Exercise requirements
Repeat the stretch of entries below from the line with "- W1 65536, W2 65536, WO 2 x 4096 = 8192." through the line with "The chain moves.". Include both ends and add nothing.

········

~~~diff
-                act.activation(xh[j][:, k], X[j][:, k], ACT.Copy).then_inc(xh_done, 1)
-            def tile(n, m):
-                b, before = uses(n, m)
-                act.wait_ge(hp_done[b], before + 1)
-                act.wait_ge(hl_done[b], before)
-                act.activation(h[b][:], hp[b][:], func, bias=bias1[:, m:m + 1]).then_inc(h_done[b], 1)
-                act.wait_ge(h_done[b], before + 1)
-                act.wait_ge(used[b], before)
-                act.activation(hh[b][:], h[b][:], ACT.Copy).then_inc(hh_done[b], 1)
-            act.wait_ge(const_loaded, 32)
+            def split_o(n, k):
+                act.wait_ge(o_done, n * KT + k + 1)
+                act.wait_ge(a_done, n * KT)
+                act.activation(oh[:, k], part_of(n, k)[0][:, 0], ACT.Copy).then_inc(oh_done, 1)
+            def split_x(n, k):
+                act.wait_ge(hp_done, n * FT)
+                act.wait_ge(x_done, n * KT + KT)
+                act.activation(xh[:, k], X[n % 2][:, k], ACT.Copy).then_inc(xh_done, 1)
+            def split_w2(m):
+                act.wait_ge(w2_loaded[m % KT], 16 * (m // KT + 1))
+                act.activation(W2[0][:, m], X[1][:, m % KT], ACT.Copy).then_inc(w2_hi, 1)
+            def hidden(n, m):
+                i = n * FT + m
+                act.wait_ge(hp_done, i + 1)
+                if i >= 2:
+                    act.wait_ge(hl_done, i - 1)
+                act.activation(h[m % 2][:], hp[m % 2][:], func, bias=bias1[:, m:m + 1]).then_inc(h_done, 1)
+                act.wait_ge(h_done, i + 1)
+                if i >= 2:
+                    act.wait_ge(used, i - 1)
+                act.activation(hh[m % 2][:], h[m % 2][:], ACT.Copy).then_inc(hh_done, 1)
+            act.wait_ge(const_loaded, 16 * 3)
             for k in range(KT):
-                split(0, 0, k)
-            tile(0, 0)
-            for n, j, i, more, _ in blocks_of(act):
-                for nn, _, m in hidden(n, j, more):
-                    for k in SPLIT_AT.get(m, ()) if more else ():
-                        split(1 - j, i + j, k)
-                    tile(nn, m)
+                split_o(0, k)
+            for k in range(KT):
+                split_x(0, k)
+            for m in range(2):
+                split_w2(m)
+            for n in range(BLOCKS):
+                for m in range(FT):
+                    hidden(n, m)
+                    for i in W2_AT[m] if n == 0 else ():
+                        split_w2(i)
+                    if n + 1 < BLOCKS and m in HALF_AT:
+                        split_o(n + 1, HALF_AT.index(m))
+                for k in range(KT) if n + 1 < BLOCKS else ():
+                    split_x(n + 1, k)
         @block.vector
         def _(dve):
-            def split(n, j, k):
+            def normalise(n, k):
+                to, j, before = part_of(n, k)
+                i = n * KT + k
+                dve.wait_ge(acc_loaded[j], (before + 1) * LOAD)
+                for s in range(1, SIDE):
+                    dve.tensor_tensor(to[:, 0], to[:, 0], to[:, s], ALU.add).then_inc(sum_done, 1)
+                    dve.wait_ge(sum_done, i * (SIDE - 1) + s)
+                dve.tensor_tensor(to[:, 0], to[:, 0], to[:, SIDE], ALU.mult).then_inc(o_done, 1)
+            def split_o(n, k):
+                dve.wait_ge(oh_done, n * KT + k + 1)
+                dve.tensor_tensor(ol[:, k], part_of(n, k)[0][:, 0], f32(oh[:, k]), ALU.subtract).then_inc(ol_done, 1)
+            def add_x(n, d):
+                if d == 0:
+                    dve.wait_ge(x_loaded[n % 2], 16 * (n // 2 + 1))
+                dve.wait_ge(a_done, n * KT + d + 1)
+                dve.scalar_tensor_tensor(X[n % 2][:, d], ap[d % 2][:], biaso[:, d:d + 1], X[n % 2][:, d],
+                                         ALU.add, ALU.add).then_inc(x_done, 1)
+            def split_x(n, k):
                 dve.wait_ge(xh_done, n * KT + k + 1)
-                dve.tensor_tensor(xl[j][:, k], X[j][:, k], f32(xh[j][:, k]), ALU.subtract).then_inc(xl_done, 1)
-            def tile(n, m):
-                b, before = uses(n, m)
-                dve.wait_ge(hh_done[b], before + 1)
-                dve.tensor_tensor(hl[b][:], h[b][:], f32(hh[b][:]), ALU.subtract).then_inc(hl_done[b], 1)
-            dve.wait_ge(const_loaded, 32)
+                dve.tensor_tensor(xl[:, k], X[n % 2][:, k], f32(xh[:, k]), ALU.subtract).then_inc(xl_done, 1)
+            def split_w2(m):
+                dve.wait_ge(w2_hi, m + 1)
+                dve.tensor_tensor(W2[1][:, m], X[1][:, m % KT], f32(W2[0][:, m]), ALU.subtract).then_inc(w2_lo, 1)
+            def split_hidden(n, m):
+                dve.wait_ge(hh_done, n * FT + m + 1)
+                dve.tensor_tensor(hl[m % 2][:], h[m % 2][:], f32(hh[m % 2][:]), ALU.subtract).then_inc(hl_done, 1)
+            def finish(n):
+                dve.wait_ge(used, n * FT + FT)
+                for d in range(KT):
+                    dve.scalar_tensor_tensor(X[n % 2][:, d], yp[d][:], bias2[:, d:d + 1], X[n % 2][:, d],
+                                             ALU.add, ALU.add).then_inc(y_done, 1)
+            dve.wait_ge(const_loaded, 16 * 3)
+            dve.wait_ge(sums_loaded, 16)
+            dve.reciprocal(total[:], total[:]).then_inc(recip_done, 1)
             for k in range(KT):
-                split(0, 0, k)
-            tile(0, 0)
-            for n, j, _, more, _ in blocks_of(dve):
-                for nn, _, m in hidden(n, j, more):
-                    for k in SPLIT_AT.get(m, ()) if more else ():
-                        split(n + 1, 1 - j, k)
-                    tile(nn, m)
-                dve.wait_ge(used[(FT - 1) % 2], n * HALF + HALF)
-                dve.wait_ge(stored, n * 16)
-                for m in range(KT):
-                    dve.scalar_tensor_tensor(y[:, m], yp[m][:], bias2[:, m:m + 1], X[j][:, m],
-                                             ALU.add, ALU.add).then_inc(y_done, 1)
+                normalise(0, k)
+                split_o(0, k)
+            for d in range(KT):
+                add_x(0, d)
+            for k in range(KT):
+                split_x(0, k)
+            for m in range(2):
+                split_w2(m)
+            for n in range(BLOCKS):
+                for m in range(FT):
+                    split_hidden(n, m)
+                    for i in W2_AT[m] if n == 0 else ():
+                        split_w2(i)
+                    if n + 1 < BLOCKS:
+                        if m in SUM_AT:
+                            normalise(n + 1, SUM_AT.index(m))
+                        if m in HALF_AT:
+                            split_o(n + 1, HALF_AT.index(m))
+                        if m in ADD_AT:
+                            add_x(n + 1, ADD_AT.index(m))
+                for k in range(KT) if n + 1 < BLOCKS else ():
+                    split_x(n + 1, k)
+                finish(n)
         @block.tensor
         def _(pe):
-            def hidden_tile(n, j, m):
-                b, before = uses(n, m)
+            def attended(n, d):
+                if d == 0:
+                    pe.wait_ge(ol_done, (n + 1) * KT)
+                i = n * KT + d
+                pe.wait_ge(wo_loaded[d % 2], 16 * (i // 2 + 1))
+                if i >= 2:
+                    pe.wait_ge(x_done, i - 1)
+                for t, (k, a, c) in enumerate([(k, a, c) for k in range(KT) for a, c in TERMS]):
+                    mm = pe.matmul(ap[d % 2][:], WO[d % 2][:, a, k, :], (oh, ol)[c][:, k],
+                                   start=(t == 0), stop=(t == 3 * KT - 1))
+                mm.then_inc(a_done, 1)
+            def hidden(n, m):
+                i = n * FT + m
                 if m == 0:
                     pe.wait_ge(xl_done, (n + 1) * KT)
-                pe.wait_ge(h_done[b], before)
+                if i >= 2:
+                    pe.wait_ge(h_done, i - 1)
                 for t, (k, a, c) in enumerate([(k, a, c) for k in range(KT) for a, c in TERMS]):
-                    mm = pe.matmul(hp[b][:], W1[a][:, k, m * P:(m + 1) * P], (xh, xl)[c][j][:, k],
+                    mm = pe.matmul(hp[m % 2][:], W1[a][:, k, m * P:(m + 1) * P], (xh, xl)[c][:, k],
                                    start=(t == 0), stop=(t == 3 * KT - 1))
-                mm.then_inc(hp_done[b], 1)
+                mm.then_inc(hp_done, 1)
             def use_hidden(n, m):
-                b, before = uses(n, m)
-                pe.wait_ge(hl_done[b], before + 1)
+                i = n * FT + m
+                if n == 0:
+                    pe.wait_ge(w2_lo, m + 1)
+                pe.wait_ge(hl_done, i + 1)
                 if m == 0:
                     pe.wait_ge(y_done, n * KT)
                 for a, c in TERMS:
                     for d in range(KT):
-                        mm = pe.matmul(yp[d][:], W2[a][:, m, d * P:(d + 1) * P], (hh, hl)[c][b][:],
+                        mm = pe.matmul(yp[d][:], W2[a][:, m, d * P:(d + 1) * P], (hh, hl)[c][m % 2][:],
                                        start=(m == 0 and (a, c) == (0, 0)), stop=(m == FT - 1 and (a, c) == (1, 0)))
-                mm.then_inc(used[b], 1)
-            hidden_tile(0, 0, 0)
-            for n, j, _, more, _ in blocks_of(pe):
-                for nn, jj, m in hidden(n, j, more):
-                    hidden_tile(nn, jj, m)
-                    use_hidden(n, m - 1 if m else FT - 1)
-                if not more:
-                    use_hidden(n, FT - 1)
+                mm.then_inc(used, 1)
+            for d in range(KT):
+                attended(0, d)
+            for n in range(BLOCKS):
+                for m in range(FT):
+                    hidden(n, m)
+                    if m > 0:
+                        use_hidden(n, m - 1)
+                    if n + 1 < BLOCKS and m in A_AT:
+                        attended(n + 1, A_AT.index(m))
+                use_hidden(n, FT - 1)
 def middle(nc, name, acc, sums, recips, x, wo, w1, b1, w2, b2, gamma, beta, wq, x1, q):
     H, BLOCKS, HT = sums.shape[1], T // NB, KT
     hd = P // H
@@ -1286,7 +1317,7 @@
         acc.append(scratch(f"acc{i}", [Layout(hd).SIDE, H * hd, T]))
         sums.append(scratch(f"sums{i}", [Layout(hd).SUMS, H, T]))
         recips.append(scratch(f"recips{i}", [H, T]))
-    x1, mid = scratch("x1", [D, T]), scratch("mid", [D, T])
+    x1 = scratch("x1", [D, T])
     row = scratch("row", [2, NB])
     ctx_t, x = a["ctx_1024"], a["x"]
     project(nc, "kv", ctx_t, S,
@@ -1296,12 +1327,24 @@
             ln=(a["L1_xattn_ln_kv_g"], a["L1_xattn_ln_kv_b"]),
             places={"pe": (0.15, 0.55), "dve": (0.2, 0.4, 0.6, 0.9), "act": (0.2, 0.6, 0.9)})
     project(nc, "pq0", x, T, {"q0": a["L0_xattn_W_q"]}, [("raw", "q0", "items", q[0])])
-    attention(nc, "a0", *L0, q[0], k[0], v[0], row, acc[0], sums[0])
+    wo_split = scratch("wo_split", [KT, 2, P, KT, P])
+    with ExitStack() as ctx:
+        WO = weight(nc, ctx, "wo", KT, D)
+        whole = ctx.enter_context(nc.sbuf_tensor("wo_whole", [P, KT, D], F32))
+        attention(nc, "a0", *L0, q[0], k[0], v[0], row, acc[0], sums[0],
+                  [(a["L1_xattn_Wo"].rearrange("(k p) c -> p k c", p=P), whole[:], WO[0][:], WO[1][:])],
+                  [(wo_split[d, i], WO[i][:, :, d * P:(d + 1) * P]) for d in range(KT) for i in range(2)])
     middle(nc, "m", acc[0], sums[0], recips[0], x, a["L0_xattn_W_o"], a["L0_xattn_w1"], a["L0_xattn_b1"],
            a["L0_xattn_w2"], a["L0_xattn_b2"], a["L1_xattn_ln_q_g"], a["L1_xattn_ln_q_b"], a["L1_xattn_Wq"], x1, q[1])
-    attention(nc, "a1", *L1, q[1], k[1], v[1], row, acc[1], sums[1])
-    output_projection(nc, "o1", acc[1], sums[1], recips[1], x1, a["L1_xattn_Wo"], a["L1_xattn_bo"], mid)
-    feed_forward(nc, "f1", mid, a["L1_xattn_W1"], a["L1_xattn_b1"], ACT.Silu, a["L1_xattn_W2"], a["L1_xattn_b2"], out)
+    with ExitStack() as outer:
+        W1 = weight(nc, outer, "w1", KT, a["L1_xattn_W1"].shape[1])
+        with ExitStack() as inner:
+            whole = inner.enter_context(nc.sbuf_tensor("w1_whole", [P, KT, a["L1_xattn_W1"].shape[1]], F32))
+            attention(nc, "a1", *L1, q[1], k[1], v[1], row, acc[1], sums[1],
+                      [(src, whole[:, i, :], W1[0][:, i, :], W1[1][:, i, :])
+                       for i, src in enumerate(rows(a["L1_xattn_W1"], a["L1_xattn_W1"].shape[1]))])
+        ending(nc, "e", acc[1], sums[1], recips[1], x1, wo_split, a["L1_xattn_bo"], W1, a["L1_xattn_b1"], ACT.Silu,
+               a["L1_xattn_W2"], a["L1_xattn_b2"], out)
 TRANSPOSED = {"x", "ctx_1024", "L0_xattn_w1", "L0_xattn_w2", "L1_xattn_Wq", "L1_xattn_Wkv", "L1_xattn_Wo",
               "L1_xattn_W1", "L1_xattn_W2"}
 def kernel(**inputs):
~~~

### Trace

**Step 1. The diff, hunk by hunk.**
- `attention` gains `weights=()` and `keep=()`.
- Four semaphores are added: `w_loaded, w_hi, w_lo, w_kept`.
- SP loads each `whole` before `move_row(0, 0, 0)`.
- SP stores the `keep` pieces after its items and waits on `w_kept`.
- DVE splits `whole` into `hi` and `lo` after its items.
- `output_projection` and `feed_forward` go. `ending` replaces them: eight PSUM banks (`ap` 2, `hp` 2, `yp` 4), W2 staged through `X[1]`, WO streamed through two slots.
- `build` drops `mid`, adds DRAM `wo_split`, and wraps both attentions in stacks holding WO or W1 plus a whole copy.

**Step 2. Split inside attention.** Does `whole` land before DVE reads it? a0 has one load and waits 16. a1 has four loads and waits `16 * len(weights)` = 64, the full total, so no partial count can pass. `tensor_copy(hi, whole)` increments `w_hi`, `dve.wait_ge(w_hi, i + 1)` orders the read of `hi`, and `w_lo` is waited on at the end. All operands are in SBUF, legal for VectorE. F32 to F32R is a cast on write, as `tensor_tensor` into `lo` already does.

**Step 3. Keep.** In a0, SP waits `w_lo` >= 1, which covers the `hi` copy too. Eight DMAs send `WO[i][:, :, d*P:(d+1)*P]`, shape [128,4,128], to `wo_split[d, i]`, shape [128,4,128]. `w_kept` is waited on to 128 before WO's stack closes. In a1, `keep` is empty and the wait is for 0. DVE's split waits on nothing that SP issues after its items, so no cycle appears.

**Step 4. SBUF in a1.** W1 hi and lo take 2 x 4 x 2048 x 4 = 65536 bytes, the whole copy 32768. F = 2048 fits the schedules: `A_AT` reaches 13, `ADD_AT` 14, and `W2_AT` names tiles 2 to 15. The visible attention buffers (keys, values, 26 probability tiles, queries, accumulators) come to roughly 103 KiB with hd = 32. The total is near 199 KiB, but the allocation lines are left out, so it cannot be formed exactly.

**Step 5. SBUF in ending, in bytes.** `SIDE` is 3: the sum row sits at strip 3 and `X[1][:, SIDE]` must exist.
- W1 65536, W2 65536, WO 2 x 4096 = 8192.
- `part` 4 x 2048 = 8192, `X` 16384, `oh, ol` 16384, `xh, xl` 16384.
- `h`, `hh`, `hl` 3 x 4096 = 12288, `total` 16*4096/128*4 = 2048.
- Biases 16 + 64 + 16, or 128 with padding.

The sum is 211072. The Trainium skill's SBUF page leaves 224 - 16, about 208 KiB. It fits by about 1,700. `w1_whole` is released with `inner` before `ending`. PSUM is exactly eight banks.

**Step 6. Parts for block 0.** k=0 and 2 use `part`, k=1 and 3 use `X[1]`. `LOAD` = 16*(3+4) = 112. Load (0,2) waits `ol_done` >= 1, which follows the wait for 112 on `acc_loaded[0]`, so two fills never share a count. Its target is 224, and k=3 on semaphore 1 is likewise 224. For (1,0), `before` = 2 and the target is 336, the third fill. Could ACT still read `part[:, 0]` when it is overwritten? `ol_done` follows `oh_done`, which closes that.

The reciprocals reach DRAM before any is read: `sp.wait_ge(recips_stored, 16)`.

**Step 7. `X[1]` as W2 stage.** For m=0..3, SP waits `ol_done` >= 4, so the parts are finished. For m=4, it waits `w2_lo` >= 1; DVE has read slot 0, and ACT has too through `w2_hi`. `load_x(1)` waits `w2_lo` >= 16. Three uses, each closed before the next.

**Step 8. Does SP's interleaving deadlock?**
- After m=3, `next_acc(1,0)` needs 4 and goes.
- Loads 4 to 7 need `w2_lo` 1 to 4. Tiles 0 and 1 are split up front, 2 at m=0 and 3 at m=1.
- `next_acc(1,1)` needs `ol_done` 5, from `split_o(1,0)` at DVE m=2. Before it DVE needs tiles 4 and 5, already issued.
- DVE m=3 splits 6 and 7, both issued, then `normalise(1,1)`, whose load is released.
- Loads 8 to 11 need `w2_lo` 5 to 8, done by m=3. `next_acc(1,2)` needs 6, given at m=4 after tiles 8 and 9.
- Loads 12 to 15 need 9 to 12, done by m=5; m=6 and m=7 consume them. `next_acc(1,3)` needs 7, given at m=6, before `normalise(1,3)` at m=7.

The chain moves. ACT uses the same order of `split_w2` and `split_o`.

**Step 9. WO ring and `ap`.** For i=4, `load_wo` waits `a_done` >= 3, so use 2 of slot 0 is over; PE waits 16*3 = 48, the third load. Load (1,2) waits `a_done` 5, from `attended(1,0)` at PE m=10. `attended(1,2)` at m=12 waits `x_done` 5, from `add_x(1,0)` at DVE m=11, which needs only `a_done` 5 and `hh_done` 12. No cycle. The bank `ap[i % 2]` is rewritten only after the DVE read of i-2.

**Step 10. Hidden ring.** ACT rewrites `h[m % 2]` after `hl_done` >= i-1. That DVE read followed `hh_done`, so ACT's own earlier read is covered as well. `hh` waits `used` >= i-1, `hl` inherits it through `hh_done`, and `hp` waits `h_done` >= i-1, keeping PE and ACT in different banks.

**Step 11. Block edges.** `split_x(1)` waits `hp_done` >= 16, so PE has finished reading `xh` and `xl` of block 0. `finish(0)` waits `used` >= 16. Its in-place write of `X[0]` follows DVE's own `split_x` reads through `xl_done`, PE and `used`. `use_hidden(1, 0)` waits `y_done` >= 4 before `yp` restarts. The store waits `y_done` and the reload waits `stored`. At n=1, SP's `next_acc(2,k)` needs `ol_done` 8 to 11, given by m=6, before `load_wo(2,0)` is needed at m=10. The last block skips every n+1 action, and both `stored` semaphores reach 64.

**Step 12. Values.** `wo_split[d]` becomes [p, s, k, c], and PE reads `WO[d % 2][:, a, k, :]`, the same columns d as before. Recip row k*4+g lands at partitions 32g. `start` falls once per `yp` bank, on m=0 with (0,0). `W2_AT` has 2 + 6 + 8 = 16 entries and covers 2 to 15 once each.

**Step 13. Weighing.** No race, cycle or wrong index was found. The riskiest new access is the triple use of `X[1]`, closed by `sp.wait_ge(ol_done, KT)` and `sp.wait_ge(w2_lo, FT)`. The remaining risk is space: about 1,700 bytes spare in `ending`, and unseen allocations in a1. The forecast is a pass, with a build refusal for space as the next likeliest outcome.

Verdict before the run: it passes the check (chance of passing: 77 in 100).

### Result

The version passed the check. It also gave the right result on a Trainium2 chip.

········

Task solution
- W1 65536, W2 65536, WO 2 x 4096 = 8192.
- `part` 4 x 2048 = 8192, `X` 16384, `oh, ol` 16384, `xh, xl` 16384.
- `h`, `hh`, `hl` 3 x 4096 = 12288, `total` 16*4096/128*4 = 2048.
- Biases 16 + 64 + 16, or 128 with padding.

The sum is 211072. The Trainium skill's SBUF page leaves 224 - 16, about 208 KiB. It fits by about 1,700. `w1_whole` is released with `inner` before `ending`. PSUM is exactly eight banks.

**Step 6. Parts for block 0.** k=0 and 2 use `part`, k=1 and 3 use `X[1]`. `LOAD` = 16*(3+4) = 112. Load (0,2) waits `ol_done` >= 1, which follows the wait for 112 on `acc_loaded[0]`, so two fills never share a count. Its target is 224, and k=3 on semaphore 1 is likewise 224. For (1,0), `before` = 2 and the target is 336, the third fill. Could ACT still read `part[:, 0]` when it is overwritten? `ol_done` follows `oh_done`, which closes that.

The reciprocals reach DRAM before any is read: `sp.wait_ge(recips_stored, 16)`.

**Step 7. `X[1]` as W2 stage.** For m=0..3, SP waits `ol_done` >= 4, so the parts are finished. For m=4, it waits `w2_lo` >= 1; DVE has read slot 0, and ACT has too through `w2_hi`. `load_x(1)` waits `w2_lo` >= 16. Three uses, each closed before the next.

**Step 8. Does SP's interleaving deadlock?**
- After m=3, `next_acc(1,0)` needs 4 and goes.
- Loads 4 to 7 need `w2_lo` 1 to 4. Tiles 0 and 1 are split up front, 2 at m=0 and 3 at m=1.
- `next_acc(1,1)` needs `ol_done` 5, from `split_o(1,0)` at DVE m=2. Before it DVE needs tiles 4 and 5, already issued.
- DVE m=3 splits 6 and 7, both issued, then `normalise(1,1)`, whose load is released.
- Loads 8 to 11 need `w2_lo` 5 to 8, done by m=3. `next_acc(1,2)` needs 6, given at m=4 after tiles 8 and 9.
- Loads 12 to 15 need 9 to 12, done by m=5; m=6 and m=7 consume them. `next_acc(1,3)` needs 7, given at m=6, before `normalise(1,3)` at m=7.

The chain moves. ACT uses the same order of `split_w2` and `split_o`.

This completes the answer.